= Yavuz Bülent Bâkiler =

Turkish poet (1935 or 1936 – 2025)

Yavuz Bülent Bâkiler (1935 or 1936 – 28 September 2025) was a Turkish poet and writer.

== Life ==
Yavuz Bülent Bâkiler was of Azerbaijani Turkic origin. His ancestors migrated from the Karabakh region of Azerbaijan to Sivas, where he was born. He completed his primary and secondary education in Sivas, Gaziantep and Malatya. In 1960, he graduated from the Faculty of Law at Ankara University, after which he briefly worked at the newspaper Yeni İstanbul.
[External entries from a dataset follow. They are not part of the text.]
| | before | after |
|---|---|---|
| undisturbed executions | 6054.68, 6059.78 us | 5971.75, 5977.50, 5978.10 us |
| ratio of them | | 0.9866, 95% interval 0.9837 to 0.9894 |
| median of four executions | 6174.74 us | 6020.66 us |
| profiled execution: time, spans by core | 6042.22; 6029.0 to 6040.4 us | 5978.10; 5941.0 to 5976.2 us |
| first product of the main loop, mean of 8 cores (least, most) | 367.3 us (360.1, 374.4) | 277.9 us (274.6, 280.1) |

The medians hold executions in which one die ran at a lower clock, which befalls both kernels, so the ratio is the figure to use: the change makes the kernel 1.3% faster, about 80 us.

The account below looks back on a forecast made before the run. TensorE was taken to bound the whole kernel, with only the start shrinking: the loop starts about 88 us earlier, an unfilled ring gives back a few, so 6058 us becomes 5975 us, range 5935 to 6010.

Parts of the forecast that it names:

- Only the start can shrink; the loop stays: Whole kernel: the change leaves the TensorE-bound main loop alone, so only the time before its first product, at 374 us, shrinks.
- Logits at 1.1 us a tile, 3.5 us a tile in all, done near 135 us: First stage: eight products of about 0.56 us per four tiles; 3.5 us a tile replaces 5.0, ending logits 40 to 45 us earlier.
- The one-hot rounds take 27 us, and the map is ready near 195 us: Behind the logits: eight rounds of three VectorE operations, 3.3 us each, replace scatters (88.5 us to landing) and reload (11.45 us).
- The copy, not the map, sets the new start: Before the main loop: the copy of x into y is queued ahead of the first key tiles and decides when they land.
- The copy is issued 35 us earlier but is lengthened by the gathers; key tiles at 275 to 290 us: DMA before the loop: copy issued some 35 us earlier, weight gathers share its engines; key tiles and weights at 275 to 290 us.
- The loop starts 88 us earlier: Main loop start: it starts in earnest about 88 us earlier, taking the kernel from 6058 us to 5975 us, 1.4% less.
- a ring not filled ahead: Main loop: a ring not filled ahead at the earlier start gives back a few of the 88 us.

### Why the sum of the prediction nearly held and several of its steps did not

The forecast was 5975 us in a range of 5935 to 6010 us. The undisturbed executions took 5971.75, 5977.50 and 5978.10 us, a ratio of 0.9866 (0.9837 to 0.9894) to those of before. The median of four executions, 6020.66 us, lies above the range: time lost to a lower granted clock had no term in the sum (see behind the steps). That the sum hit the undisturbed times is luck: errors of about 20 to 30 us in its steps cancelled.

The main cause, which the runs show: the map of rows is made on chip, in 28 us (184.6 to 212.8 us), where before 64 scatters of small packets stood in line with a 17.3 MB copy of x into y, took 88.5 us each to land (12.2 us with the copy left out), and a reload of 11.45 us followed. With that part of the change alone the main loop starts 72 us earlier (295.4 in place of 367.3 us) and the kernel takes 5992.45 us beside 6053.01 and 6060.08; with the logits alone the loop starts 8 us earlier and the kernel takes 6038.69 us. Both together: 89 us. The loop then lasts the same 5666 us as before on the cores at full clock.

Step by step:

While serving as a rapporteur at the TRT Ankara Radio Program Department, he prepared and presented various cultural programs. Between 1969 and 1975, he practiced law in Sivas. He also served as the provincial head of the Justice Party and was nominated as both mayoral and parliamentary candidate.

From 1975 to 1976 he was legal adviser at the Prime Ministry Undersecretariat of Land and Agricultural Reform, and from 1976 to 1979 he worked at Ankara Television. In 1979–1980 he served as Deputy Undersecretary at the Ministry of Culture and Tourism. After the 1980 Turkish coup d'état, he was appointed as an adviser and continued in the ministry until 1992. He then worked for two years as an adviser to the Prime Ministry before retiring in 1994.
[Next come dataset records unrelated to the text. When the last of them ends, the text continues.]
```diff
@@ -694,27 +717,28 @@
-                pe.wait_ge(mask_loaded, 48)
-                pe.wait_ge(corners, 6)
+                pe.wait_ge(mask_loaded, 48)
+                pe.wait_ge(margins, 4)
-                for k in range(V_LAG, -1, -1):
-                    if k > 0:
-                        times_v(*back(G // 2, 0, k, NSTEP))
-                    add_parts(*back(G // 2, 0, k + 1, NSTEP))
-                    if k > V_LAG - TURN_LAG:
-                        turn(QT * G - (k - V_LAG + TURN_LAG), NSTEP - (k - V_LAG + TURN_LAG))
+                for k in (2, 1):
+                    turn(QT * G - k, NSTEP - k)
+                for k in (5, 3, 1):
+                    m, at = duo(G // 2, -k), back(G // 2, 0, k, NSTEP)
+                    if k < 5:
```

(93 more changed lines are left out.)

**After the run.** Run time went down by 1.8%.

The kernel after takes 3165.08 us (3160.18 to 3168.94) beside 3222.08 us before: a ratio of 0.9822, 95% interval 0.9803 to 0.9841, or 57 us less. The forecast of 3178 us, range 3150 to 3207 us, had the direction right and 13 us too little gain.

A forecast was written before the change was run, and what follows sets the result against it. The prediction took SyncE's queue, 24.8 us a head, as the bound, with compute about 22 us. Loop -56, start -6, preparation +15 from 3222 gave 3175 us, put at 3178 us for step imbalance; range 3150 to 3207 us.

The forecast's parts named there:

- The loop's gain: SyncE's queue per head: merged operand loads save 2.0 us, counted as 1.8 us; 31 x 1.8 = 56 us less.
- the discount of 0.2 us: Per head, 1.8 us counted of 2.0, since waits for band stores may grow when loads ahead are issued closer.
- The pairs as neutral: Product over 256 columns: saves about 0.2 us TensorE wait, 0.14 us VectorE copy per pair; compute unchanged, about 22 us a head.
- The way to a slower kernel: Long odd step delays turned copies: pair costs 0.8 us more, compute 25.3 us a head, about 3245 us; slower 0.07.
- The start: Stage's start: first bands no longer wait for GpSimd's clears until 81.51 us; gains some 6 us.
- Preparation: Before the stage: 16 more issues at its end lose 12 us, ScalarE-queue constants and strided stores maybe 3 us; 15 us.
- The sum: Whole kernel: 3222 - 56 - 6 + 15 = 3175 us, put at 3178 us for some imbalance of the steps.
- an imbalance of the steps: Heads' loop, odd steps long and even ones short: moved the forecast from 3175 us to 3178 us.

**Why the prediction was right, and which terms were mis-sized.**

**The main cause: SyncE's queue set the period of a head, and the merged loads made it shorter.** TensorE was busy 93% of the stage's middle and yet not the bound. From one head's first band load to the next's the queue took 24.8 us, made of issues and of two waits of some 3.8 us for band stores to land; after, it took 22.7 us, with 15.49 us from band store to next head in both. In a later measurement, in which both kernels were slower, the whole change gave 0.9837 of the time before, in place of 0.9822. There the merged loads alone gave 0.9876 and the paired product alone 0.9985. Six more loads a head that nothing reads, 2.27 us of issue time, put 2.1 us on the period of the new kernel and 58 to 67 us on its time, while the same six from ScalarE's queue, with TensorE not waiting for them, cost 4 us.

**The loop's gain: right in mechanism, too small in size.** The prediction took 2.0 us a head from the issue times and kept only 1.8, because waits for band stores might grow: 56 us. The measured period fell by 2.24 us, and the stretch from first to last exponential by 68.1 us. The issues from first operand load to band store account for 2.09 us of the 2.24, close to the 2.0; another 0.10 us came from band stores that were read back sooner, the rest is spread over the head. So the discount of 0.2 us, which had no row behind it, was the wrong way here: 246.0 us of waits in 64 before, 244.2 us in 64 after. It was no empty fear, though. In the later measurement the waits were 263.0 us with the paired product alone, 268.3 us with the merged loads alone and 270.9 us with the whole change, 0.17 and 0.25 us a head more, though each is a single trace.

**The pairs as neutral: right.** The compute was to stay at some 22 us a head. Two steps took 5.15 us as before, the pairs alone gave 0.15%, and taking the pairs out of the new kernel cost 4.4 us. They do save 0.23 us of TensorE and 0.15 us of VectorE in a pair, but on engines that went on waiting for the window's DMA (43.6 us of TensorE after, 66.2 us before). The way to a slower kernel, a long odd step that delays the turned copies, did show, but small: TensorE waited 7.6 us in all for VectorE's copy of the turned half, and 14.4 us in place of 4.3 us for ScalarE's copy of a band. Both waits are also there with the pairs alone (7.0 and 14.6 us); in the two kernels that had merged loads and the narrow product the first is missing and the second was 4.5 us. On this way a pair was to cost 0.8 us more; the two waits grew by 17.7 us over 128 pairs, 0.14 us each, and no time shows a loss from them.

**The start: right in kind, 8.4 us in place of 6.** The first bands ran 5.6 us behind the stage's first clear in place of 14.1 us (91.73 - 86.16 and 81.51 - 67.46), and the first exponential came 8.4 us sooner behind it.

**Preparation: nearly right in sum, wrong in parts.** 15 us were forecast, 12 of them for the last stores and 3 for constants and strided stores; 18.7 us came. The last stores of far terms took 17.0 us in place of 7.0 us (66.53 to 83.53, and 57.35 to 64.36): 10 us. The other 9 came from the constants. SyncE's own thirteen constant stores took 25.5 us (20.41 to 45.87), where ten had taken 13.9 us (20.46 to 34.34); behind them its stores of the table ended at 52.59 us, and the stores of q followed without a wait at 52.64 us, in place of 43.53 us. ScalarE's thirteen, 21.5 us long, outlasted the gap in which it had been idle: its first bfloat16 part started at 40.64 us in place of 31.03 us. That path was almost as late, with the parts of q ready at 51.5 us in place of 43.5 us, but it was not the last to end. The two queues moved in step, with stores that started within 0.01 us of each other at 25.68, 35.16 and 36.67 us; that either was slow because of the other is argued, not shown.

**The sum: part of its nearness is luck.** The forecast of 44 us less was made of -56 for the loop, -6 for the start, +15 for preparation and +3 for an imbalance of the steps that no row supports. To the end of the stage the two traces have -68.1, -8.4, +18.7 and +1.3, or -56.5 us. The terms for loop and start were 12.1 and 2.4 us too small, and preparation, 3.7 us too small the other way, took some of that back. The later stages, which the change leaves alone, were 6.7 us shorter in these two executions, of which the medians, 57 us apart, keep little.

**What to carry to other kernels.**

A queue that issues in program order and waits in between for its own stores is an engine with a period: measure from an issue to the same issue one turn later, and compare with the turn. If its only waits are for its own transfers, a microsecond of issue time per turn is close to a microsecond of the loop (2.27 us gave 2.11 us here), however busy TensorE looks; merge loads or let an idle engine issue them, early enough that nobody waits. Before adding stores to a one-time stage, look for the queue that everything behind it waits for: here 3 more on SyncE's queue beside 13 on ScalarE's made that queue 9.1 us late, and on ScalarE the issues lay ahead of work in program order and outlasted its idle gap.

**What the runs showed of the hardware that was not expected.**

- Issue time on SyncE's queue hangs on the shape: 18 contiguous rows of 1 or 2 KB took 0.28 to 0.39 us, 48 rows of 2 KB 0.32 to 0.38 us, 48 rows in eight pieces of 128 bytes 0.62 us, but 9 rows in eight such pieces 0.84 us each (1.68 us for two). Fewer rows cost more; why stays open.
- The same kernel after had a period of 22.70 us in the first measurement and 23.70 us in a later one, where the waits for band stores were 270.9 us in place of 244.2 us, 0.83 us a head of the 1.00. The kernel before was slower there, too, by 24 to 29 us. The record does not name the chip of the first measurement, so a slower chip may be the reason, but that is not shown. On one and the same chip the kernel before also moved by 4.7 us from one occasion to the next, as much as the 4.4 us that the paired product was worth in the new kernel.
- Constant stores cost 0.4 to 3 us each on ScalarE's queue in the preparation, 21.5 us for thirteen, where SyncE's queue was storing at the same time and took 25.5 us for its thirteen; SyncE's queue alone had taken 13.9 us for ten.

Bâkiler's first poem appeared in Türk Sanatı magazine in 1953. Later his poems were published in local magazines and newspapers. For many years he wrote columns for Tercüman and Türkiye. He resigned from Türkiye newspaper on 24 March 2013.

Bâkiler died on 28 September 2025, at the age of 89. After the funeral prayer at Marmara University Faculty of Theology, a ceremony was held at the Ay Yıldız Mosque in Sivas, and he was buried in the family cemetery at Yukarı Tekke Cemetery.